ALIBABA Group's Cainiao has
launched a container booking service for air and sea freight, and said the move
was in response to a global shortage of shipping containers that had pushed
cargo costs to record highs.
The logistics firm that underpins delivery for
Alibaba's e-commerce marketplaces said its service would span over 200 ports in
50 countries, and it would offer 30-40 per cent lower
cross-border port-to-port shipping fees versus the average market rate.
In China, the ports include those located in Beijing,
Shanghai, Guangzhou, Shenzhen, Tianjin, Hangzhou and Yiwu.

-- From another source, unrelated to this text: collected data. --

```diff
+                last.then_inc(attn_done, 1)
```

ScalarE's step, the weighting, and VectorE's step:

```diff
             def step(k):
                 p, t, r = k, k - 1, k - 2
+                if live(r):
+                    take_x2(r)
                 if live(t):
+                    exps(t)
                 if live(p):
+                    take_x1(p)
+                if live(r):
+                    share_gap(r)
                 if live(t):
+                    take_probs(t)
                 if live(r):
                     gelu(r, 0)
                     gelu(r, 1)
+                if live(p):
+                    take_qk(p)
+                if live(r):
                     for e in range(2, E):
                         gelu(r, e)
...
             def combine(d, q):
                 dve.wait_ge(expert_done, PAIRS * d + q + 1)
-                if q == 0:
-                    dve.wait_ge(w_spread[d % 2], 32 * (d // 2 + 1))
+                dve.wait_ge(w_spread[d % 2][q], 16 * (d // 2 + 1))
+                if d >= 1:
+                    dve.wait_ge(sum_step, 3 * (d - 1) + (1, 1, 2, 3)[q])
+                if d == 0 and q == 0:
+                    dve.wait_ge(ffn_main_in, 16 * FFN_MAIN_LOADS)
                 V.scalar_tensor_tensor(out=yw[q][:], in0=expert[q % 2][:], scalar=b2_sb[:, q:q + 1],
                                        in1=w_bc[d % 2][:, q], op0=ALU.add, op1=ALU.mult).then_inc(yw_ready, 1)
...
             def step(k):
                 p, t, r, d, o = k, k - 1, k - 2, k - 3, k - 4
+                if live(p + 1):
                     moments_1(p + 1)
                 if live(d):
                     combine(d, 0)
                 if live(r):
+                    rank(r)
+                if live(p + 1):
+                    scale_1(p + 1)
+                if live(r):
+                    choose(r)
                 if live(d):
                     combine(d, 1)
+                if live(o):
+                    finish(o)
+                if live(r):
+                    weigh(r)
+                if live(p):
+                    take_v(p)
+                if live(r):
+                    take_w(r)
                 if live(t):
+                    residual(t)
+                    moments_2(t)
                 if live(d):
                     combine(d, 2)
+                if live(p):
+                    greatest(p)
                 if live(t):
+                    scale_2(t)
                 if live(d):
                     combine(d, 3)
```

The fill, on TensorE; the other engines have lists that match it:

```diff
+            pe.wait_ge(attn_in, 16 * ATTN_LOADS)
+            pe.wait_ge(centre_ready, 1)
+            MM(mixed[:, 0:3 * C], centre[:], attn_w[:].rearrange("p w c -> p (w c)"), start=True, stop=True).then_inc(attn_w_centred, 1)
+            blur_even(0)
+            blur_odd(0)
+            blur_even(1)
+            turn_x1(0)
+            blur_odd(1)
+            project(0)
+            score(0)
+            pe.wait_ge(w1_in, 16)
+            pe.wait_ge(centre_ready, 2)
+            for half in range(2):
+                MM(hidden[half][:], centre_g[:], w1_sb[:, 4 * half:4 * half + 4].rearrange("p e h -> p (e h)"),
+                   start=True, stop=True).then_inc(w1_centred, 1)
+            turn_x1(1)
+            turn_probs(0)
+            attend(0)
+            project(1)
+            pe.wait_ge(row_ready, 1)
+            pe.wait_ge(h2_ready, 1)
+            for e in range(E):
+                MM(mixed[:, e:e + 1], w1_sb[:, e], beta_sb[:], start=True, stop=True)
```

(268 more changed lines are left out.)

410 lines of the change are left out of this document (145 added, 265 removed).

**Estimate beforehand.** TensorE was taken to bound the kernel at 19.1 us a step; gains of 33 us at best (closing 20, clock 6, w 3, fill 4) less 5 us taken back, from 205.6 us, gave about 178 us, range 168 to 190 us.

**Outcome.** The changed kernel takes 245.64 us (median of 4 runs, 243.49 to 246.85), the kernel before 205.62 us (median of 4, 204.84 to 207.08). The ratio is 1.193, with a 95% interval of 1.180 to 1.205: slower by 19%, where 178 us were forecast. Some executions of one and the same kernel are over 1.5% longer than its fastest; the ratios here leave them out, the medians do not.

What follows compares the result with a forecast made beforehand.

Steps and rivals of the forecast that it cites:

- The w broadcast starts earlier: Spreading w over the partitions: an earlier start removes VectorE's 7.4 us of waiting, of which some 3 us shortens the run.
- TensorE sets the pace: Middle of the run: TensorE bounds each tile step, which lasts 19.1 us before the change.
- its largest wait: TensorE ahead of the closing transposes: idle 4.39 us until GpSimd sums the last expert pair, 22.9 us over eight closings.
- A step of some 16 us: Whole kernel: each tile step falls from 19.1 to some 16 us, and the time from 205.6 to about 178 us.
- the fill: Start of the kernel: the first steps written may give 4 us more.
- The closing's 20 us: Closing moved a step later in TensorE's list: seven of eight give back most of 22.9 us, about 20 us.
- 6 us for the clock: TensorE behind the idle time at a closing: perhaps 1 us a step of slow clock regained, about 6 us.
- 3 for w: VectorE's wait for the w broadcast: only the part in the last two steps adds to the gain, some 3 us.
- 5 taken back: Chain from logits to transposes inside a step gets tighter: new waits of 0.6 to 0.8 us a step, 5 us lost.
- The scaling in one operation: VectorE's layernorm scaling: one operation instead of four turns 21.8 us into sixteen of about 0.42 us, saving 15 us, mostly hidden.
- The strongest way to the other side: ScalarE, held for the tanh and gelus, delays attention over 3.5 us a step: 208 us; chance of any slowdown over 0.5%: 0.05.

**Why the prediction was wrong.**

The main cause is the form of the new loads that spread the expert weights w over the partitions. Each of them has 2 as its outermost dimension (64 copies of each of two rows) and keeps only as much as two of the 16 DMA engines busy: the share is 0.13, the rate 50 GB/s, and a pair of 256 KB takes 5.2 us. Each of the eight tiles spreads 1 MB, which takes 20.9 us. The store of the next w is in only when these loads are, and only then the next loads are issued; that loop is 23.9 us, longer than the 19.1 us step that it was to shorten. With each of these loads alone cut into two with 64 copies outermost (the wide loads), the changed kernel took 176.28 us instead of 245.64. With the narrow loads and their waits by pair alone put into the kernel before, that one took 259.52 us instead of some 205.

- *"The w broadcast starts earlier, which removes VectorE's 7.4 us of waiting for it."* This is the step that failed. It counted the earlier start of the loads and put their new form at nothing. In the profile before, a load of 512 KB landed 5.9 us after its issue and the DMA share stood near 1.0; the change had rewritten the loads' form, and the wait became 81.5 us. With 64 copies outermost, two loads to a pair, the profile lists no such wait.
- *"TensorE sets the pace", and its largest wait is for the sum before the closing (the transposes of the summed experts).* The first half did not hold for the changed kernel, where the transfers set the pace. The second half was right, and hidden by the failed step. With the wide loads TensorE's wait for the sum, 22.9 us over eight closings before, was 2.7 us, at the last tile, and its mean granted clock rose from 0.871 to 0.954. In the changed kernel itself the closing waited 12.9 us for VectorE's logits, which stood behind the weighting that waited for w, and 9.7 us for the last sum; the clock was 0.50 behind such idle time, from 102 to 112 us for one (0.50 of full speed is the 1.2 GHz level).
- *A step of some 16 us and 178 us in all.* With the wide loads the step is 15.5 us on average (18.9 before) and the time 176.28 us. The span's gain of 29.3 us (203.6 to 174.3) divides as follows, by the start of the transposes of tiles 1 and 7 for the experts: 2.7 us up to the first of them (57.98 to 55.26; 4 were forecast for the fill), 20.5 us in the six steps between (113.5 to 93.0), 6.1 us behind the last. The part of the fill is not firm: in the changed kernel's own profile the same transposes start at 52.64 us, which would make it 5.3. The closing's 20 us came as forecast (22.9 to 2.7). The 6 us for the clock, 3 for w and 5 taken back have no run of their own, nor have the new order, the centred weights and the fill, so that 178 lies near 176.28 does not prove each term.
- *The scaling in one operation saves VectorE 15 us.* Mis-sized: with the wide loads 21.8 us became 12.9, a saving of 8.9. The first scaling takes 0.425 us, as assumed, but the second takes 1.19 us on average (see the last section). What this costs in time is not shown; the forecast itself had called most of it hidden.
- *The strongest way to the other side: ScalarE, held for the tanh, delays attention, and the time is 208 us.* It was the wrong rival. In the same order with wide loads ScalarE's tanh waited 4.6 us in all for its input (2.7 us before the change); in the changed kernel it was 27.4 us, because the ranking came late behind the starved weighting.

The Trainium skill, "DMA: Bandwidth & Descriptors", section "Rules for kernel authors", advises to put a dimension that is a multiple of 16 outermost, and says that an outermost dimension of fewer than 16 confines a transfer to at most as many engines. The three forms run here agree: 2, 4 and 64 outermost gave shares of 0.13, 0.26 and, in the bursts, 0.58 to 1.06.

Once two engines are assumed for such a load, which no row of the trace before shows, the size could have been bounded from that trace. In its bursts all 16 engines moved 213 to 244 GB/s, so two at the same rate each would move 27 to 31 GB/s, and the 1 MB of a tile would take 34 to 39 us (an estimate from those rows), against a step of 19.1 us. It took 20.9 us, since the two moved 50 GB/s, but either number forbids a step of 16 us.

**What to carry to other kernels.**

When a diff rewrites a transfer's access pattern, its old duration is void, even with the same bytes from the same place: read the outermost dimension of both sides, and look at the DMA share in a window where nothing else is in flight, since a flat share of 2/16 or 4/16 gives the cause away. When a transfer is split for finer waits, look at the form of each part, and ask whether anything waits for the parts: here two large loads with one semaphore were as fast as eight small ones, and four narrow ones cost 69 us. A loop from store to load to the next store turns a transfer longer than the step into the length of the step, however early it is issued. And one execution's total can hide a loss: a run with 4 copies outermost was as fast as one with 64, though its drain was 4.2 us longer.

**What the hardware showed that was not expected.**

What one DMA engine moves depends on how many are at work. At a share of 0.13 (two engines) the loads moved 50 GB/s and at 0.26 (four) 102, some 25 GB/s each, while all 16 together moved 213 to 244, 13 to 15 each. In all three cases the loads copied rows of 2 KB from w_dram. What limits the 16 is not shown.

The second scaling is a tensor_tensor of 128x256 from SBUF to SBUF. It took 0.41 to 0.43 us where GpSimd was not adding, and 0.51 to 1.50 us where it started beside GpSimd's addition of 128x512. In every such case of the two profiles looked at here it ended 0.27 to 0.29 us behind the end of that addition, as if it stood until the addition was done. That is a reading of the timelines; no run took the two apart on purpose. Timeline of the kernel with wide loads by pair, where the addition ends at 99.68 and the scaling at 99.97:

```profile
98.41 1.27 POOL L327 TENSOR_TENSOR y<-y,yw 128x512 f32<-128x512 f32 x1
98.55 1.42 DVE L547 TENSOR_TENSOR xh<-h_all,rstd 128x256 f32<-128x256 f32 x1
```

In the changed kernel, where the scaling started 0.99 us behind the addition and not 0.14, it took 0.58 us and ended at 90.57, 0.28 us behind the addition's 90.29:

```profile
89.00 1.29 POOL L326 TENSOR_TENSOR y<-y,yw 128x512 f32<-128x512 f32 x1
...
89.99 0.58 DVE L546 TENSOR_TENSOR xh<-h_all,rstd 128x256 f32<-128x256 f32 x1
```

A severe container shortage is pinching global export
flows, driven by China's lopsided trade balance - exporting three containers
for every one imported recently - and delays in containers returning to China
due to the pandemic, reports Reuters.
The cost of chartering a 40-foot container from China to
the US East Coast jumped more than 80 per cent in December from June, according
to Freightos data in Refinitiv Eikon.
In a statement, the company said container bookings will be
confirmed in as fast as two business days after an order is placed by the
merchant, as opposed to the industry average of one week to a month.
"By working closely with airlines and cargo companies,
we aim to safeguard the entire cross-border line haul network and instill
greater stability into sea and air freight shipping," James Zhao,
General Manager of Cainiao Global Supply Chain, said in a statement.